A plasticity index above 15 in Coquitlam's glacial lake sediments signals that seasonal moisture cycling will influence foundation performance.

Methodology and scope

Much of Coquitlam sits on a complex stratigraphy of Vashon glacial till overlying advance outwash and, in lower areas, glaciomarine stony clay. The till itself is typically a dense, silty sand with low plasticity, but lenses of laminated silt and clay appear unpredictably, particularly in the Maillardville and Fraser Mills redevelopment zones. Atterberg limits testing under ASTM D4318-17e1 separates truly plastic clays from non-plastic silts that might be mistaken for clay during field logging.
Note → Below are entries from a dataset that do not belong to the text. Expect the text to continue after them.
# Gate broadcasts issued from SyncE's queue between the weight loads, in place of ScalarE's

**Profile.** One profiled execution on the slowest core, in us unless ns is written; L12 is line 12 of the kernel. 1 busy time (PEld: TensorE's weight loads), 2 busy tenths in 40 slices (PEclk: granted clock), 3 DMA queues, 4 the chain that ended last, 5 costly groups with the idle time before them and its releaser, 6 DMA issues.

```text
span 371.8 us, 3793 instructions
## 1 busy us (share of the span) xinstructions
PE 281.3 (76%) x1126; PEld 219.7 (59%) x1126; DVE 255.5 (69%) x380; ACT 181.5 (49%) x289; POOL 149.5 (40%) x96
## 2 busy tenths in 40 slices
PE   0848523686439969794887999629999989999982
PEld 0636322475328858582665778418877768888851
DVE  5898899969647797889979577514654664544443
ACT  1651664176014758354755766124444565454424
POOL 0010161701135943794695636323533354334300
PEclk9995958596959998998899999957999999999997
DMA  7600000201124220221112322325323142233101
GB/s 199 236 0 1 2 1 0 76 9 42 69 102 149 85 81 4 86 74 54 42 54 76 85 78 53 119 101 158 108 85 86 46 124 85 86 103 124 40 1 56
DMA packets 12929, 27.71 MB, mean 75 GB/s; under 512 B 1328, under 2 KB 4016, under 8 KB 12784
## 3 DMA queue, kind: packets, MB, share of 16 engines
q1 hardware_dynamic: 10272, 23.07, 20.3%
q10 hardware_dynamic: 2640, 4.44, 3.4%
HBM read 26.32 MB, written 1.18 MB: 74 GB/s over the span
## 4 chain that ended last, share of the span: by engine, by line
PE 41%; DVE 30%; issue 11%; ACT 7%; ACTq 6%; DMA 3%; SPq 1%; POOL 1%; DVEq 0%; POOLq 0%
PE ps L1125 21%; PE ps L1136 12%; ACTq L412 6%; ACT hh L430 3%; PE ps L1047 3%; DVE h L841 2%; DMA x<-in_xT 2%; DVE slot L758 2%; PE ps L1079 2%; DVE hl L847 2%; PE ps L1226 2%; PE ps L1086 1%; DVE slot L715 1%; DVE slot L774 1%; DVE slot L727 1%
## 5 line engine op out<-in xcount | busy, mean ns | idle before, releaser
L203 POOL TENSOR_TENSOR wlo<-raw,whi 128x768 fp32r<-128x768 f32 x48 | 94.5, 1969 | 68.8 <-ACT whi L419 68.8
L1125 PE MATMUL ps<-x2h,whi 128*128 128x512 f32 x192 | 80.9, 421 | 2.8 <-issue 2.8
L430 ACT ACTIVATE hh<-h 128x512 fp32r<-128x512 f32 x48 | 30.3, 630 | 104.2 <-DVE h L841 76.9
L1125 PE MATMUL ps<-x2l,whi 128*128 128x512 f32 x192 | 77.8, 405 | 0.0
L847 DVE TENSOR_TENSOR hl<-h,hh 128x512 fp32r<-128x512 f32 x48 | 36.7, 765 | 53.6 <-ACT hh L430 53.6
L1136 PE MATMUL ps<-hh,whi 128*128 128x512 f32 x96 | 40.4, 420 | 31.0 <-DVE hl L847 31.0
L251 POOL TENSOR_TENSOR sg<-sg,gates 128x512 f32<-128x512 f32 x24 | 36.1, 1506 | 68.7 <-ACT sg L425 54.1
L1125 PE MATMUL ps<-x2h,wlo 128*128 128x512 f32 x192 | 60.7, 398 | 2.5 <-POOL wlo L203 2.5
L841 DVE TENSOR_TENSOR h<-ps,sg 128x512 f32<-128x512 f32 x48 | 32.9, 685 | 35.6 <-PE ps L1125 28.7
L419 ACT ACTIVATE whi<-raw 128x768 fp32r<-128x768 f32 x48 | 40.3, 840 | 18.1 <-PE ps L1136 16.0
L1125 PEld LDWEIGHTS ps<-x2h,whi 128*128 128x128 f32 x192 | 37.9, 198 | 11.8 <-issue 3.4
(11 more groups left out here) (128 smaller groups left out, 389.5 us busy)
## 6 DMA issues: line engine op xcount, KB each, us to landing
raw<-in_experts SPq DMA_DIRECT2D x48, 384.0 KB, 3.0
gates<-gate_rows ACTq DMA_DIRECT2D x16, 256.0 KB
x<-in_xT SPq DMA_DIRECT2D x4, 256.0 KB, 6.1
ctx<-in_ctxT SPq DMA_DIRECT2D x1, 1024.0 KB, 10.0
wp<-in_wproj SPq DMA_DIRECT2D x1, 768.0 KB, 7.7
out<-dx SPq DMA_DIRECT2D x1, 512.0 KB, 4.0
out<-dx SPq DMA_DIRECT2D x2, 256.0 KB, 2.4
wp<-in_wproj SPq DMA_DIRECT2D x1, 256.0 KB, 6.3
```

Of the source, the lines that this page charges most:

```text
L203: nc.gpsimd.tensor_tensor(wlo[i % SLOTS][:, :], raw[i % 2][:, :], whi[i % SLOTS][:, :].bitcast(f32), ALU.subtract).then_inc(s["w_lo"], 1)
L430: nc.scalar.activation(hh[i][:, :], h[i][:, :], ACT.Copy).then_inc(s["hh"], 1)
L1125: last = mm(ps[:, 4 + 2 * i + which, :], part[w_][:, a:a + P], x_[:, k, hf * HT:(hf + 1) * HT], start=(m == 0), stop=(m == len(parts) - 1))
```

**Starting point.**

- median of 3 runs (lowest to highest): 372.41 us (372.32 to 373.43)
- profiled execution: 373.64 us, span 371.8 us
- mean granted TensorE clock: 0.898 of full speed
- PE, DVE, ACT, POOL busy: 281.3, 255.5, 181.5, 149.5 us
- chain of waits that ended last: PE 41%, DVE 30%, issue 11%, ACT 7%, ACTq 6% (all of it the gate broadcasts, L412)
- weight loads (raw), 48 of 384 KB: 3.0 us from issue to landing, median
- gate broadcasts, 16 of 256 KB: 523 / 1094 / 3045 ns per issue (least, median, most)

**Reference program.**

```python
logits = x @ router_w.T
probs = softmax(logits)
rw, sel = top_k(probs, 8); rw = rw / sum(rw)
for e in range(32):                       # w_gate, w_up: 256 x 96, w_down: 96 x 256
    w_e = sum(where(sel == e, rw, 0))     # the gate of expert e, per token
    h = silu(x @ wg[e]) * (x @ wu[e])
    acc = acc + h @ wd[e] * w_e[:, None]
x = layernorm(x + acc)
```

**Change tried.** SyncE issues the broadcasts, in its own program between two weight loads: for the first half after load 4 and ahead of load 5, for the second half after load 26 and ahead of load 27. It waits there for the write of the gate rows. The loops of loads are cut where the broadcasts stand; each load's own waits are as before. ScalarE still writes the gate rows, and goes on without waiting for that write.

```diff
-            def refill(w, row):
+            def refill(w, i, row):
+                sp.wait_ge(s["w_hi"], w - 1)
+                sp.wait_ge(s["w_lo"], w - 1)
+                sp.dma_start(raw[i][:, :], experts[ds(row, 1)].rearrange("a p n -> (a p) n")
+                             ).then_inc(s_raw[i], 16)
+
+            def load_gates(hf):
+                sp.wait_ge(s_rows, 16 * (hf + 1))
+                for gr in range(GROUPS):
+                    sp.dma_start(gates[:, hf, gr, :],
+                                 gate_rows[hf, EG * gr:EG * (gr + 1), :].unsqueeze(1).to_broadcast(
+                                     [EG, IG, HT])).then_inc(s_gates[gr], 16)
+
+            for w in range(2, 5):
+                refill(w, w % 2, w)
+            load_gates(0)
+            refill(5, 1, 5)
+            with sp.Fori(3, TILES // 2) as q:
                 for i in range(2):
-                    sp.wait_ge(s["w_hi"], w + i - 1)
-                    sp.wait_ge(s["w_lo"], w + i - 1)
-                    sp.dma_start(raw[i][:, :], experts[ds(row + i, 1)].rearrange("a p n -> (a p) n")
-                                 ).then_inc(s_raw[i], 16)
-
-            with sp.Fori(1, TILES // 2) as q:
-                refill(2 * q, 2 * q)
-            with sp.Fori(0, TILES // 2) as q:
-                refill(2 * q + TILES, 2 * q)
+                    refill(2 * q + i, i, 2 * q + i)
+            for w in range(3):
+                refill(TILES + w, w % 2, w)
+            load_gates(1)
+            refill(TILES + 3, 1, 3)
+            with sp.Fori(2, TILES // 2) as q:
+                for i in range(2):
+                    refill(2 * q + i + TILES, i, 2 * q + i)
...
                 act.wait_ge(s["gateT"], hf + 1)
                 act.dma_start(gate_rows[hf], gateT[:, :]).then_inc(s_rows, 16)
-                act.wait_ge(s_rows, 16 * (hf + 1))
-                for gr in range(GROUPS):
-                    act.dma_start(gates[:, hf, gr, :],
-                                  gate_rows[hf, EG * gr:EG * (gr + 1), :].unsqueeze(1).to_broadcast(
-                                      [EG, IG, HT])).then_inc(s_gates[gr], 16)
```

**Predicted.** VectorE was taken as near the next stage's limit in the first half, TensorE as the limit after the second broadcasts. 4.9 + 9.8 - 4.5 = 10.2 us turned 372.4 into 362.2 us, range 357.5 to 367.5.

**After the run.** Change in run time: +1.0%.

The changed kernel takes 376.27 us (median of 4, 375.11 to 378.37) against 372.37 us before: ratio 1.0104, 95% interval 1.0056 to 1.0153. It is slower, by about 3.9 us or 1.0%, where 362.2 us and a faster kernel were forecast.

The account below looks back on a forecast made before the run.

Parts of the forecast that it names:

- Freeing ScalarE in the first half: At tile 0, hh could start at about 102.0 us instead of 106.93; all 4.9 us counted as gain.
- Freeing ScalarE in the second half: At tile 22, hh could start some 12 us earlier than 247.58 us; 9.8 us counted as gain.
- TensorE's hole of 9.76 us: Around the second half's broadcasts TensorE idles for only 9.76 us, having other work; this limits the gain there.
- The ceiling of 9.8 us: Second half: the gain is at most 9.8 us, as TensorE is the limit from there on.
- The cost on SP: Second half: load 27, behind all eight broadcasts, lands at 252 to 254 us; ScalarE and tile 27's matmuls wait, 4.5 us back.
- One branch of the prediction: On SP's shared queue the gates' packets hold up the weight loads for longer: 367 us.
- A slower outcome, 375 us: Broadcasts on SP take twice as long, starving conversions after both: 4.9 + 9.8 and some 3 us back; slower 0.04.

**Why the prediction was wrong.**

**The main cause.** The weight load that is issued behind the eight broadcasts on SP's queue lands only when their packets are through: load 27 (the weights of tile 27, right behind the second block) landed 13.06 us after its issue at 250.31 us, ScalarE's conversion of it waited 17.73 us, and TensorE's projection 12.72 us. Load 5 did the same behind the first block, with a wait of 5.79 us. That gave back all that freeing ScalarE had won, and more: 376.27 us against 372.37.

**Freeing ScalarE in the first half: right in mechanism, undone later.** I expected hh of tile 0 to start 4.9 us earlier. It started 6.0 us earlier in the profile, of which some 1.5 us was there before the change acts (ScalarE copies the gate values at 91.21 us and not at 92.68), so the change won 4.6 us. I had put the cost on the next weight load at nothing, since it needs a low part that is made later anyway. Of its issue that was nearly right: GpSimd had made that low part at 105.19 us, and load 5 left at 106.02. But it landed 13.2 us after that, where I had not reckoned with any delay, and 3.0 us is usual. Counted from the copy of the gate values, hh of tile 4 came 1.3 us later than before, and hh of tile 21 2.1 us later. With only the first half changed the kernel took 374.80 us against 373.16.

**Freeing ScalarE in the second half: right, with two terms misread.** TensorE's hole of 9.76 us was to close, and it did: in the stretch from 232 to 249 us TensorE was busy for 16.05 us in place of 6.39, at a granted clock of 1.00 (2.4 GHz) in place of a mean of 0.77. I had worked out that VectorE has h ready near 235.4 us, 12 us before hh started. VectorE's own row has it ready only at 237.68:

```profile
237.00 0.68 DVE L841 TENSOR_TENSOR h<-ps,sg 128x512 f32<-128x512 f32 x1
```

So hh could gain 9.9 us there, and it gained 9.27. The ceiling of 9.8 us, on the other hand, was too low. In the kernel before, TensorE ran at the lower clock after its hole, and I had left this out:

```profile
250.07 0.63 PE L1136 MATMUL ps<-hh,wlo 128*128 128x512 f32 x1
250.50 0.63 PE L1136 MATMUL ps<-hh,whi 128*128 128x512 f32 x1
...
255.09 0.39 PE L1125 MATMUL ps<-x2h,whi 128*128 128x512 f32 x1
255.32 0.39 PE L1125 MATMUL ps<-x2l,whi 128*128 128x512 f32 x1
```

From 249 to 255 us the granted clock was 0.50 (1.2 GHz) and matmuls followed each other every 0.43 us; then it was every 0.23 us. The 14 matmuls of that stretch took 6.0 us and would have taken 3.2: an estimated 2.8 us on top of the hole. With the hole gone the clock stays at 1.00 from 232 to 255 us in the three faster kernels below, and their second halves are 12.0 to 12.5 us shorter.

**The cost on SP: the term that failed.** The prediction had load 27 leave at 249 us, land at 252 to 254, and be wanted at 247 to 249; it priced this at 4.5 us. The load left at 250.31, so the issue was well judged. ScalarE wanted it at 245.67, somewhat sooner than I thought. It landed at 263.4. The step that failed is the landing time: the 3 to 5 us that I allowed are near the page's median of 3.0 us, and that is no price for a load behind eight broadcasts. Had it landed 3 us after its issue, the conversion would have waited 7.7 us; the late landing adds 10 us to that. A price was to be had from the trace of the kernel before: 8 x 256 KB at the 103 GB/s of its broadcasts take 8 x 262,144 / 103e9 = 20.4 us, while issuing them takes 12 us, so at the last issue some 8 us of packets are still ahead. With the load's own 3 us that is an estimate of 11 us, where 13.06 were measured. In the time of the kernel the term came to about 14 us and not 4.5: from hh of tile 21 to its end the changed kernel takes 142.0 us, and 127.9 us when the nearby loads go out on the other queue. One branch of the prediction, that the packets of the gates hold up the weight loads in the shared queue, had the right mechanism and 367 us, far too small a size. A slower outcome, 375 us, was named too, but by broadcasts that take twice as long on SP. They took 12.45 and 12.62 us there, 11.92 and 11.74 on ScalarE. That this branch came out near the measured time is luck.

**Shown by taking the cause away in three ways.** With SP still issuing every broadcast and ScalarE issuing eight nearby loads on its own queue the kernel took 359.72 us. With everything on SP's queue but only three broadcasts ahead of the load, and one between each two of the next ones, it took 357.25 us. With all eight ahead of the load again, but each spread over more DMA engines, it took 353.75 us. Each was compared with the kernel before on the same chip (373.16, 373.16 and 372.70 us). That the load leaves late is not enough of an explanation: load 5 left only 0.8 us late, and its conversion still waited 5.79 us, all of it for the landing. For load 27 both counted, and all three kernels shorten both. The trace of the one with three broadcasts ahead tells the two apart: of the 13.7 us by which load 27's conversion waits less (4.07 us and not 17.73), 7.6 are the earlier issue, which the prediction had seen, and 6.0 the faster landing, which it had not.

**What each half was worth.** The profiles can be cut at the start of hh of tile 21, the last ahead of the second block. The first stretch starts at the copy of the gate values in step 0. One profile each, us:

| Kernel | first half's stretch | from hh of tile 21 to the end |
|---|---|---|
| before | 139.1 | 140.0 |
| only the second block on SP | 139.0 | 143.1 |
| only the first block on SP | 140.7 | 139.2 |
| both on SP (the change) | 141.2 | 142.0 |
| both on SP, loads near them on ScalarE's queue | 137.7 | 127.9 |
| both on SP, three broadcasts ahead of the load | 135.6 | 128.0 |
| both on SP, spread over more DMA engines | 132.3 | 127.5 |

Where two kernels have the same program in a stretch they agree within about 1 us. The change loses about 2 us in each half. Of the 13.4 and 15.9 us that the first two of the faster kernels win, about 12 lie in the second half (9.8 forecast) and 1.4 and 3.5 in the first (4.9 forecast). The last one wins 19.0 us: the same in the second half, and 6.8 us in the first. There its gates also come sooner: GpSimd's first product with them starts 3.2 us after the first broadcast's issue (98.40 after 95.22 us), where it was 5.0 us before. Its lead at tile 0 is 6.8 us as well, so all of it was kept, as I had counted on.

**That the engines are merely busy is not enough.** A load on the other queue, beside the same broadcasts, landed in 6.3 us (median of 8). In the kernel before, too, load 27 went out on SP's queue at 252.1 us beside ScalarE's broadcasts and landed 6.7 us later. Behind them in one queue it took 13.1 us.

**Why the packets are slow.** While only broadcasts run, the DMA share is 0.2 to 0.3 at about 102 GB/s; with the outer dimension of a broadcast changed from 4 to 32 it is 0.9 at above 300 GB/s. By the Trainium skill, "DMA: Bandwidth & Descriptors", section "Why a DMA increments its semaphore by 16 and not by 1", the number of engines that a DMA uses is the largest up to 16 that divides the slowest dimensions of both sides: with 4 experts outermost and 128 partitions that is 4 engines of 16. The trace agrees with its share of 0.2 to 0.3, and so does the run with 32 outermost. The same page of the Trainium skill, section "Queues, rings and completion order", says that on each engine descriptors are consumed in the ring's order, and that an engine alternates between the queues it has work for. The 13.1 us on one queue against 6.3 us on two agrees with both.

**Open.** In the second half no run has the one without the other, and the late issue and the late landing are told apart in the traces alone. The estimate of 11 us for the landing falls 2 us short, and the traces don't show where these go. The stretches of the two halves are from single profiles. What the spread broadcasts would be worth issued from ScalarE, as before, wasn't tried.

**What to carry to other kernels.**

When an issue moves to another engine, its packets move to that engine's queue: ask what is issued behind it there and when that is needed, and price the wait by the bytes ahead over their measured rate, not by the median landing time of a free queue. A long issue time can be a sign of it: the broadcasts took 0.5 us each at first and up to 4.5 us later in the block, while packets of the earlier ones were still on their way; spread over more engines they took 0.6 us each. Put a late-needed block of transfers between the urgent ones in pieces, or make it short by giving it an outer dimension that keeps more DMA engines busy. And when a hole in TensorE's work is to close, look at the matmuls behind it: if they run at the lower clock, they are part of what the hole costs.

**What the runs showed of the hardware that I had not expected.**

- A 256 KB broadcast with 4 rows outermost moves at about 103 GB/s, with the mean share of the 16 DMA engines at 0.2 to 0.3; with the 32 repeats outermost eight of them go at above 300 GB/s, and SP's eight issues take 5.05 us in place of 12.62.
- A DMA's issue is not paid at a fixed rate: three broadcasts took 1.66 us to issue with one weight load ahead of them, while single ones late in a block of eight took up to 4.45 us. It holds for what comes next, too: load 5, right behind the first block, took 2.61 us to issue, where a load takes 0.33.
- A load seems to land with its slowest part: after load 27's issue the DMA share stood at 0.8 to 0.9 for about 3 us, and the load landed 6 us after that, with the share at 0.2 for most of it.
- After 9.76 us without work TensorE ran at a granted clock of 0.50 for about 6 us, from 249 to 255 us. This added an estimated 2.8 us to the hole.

The laboratory procedure involves the Casagrande cup device for liquid limit determination and the rolling-thread method for plastic limit, both performed on material passing the No. 40 sieve. When the plasticity index exceeds 15, the soil warrants careful shrink-swell evaluation before foundation grade is set. Coquitlam's average annual precipitation of roughly 1,900 mm, concentrated between October and April, creates seasonal moisture cycles that expose even moderate-plasticity soils to volume change risk over time.
Atterberg Limits Testing in Coquitlam: Clay, Silt, and Foundation Performance
Technical reference image — Coquitlam

Local considerations

The transformation of Coquitlam from a mill town into a dense suburban node reshaped the ground beneath it. Fraser Mills, once the largest lumber mill in the British Empire, left behind fill and organic silts that now underpin modern mixed-use projects. Foundation distress in these zones often traces back to fine-grained soils with a liquidity index near or above 1.0, a condition where the soil behaves more like a viscous fluid than a solid when remolded. Atterberg limits testing identifies this sensitivity before excavation begins. Even on the slopes of Westwood Plateau, where glacial till dominates, thin interbeds of laminated silt can develop perched water tables that soften the material over time. Quantifying the plasticity index allows geotechnical engineers to assign appropriate bearing capacity reduction factors and to specify lime or cement stabilization where the native soil falls outside the acceptable range for structural fill.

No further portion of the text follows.